> THE INPUT
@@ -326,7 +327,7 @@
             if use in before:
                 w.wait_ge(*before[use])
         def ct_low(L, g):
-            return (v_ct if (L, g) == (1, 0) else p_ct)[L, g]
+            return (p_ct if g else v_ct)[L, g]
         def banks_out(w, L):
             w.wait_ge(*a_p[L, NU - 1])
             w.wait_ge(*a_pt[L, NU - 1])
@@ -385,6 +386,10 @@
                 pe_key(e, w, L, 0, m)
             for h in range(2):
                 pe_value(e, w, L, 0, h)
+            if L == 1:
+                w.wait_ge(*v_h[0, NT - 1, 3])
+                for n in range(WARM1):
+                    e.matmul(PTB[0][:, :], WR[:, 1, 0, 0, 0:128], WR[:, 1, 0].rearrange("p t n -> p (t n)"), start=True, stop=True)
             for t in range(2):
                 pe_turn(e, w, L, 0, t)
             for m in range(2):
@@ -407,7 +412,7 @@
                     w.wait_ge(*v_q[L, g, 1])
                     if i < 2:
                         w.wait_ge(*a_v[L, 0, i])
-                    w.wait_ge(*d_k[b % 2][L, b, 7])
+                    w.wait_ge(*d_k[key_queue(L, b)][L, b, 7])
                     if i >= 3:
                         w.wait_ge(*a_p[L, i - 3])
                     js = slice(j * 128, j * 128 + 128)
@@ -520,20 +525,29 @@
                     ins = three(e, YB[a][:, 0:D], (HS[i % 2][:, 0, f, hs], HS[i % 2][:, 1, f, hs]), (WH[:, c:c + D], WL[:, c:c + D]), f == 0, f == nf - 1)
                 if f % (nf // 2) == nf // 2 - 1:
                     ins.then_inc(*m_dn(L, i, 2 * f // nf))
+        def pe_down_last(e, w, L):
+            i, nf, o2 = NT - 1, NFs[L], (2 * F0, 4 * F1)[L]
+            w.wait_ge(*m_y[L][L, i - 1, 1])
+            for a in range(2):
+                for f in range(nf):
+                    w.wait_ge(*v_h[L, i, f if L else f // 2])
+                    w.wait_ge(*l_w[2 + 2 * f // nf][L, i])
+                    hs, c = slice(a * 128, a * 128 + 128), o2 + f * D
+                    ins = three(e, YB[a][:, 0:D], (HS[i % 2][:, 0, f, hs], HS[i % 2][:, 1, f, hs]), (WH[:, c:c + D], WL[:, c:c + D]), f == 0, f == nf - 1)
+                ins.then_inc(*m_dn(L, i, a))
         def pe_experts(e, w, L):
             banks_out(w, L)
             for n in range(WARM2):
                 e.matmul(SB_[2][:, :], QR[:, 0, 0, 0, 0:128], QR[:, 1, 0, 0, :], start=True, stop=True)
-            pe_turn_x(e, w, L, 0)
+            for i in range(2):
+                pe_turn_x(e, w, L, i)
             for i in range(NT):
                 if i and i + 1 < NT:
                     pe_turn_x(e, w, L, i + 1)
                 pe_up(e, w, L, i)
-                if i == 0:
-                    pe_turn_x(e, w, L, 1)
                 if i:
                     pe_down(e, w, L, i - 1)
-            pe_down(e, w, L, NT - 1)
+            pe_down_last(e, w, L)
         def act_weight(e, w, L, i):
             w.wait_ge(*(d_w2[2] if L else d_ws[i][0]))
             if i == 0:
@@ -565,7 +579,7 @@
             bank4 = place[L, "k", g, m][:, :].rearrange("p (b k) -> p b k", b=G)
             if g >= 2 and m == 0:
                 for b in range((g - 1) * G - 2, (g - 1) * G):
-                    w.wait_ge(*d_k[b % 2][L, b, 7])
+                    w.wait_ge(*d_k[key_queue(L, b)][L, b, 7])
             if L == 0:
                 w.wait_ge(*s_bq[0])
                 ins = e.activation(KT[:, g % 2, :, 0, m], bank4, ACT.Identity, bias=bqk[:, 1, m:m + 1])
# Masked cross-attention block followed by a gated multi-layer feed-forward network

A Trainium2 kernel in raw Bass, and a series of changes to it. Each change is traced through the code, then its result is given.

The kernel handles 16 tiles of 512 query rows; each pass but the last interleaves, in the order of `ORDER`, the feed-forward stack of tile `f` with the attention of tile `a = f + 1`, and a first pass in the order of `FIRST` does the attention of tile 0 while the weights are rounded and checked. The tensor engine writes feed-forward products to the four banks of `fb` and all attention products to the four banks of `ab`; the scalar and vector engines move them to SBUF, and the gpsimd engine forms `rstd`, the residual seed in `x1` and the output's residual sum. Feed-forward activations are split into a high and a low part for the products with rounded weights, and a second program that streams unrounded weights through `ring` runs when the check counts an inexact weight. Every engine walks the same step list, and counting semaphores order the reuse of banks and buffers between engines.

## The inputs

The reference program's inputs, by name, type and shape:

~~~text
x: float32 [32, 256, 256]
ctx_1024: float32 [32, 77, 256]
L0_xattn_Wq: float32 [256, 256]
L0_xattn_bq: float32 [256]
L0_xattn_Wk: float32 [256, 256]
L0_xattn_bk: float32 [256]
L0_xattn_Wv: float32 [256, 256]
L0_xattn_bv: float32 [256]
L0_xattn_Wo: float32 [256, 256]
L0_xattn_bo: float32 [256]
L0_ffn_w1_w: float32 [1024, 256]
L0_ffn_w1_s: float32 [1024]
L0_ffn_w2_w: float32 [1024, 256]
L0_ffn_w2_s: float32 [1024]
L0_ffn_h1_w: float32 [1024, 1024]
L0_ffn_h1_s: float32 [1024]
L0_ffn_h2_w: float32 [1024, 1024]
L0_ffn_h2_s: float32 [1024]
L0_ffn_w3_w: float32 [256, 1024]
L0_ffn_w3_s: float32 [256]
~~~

> TASK PROMPT
A word-for-word transcription of the data above is required.

> RESULT BELOW
@@ -326,7 +327,7 @@
             if use in before:
                 w.wait_ge(*before[use])
         def ct_low(L, g):
-            return (v_ct if (L, g) == (1, 0) else p_ct)[L, g]
+            return (p_ct if g else v_ct)[L, g]
         def banks_out(w, L):
             w.wait_ge(*a_p[L, NU - 1])
             w.wait_ge(*a_pt[L, NU - 1])
@@ -385,6 +386,10 @@
                 pe_key(e, w, L, 0, m)
             for h in range(2):
                 pe_value(e, w, L, 0, h)
+            if L == 1:
+                w.wait_ge(*v_h[0, NT - 1, 3])
+                for n in range(WARM1):
+                    e.matmul(PTB[0][:, :], WR[:, 1, 0, 0, 0:128], WR[:, 1, 0].rearrange("p t n -> p (t n)"), start=True, stop=True)
             for t in range(2):
                 pe_turn(e, w, L, 0, t)
             for m in range(2):
@@ -407,7 +412,7 @@
                     w.wait_ge(*v_q[L, g, 1])
                     if i < 2:
                         w.wait_ge(*a_v[L, 0, i])
-                    w.wait_ge(*d_k[b % 2][L, b, 7])
+                    w.wait_ge(*d_k[key_queue(L, b)][L, b, 7])
                     if i >= 3:
                         w.wait_ge(*a_p[L, i - 3])
                     js = slice(j * 128, j * 128 + 128)
@@ -520,20 +525,29 @@
                     ins = three(e, YB[a][:, 0:D], (HS[i % 2][:, 0, f, hs], HS[i % 2][:, 1, f, hs]), (WH[:, c:c + D], WL[:, c:c + D]), f == 0, f == nf - 1)
                 if f % (nf // 2) == nf // 2 - 1:
                     ins.then_inc(*m_dn(L, i, 2 * f // nf))
+        def pe_down_last(e, w, L):
+            i, nf, o2 = NT - 1, NFs[L], (2 * F0, 4 * F1)[L]
+            w.wait_ge(*m_y[L][L, i - 1, 1])
+            for a in range(2):
+                for f in range(nf):
+                    w.wait_ge(*v_h[L, i, f if L else f // 2])
+                    w.wait_ge(*l_w[2 + 2 * f // nf][L, i])
+                    hs, c = slice(a * 128, a * 128 + 128), o2 + f * D
+                    ins = three(e, YB[a][:, 0:D], (HS[i % 2][:, 0, f, hs], HS[i % 2][:, 1, f, hs]), (WH[:, c:c + D], WL[:, c:c + D]), f == 0, f == nf - 1)
+                ins.then_inc(*m_dn(L, i, a))
         def pe_experts(e, w, L):
             banks_out(w, L)
             for n in range(WARM2):
                 e.matmul(SB_[2][:, :], QR[:, 0, 0, 0, 0:128], QR[:, 1, 0, 0, :], start=True, stop=True)
-            pe_turn_x(e, w, L, 0)
+            for i in range(2):
+                pe_turn_x(e, w, L, i)
             for i in range(NT):
                 if i and i + 1 < NT:
                     pe_turn_x(e, w, L, i + 1)
                 pe_up(e, w, L, i)
-                if i == 0:
-                    pe_turn_x(e, w, L, 1)
                 if i:
                     pe_down(e, w, L, i - 1)
-            pe_down(e, w, L, NT - 1)
+            pe_down_last(e, w, L)
         def act_weight(e, w, L, i):
             w.wait_ge(*(d_w2[2] if L else d_ws[i][0]))
             if i == 0:
@@ -565,7 +579,7 @@
             bank4 = place[L, "k", g, m][:, :].rearrange("p (b k) -> p b k", b=G)
             if g >= 2 and m == 0:
                 for b in range((g - 1) * G - 2, (g - 1) * G):
-                    w.wait_ge(*d_k[b % 2][L, b, 7])
+                    w.wait_ge(*d_k[key_queue(L, b)][L, b, 7])
             if L == 0:
                 w.wait_ge(*s_bq[0])
                 ins = e.activation(KT[:, g % 2, :, 0, m], bank4, ACT.Identity, bias=bqk[:, 1, m:m + 1])
# Masked cross-attention block followed by a gated multi-layer feed-forward network

A Trainium2 kernel in raw Bass, and a series of changes to it. Each change is traced through the code, then its result is given.

The kernel handles 16 tiles of 512 query rows; each pass but the last interleaves, in the order of `ORDER`, the feed-forward stack of tile `f` with the attention of tile `a = f + 1`, and a first pass in the order of `FIRST` does the attention of tile 0 while the weights are rounded and checked. The tensor engine writes feed-forward products to the four banks of `fb` and all attention products to the four banks of `ab`; the scalar and vector engines move them to SBUF, and the gpsimd engine forms `rstd`, the residual seed in `x1` and the output's residual sum. Feed-forward activations are split into a high and a low part for the products with rounded weights, and a second program that streams unrounded weights through `ring` runs when the check counts an inexact weight. Every engine walks the same step list, and counting semaphores order the reuse of banks and buffers between engines.

## The inputs

The reference program's inputs, by name, type and shape:

~~~text
x: float32 [32, 256, 256]
ctx_1024: float32 [32, 77, 256]
L0_xattn_Wq: float32 [256, 256]
L0_xattn_bq: float32 [256]
L0_xattn_Wk: float32 [256, 256]
L0_xattn_bk: float32 [256]
L0_xattn_Wv: float32 [256, 256]
L0_xattn_bv: float32 [256]
L0_xattn_Wo: float32 [256, 256]
L0_xattn_bo: float32 [256]
L0_ffn_w1_w: float32 [1024, 256]
L0_ffn_w1_s: float32 [1024]
L0_ffn_w2_w: float32 [1024, 256]
L0_ffn_w2_s: float32 [1024]
L0_ffn_h1_w: float32 [1024, 1024]
L0_ffn_h1_s: float32 [1024]
L0_ffn_h2_w: float32 [1024, 1024]
L0_ffn_h2_s: float32 [1024]
L0_ffn_w3_w: float32 [256, 1024]
L0_ffn_w3_s: float32 [256]
~~~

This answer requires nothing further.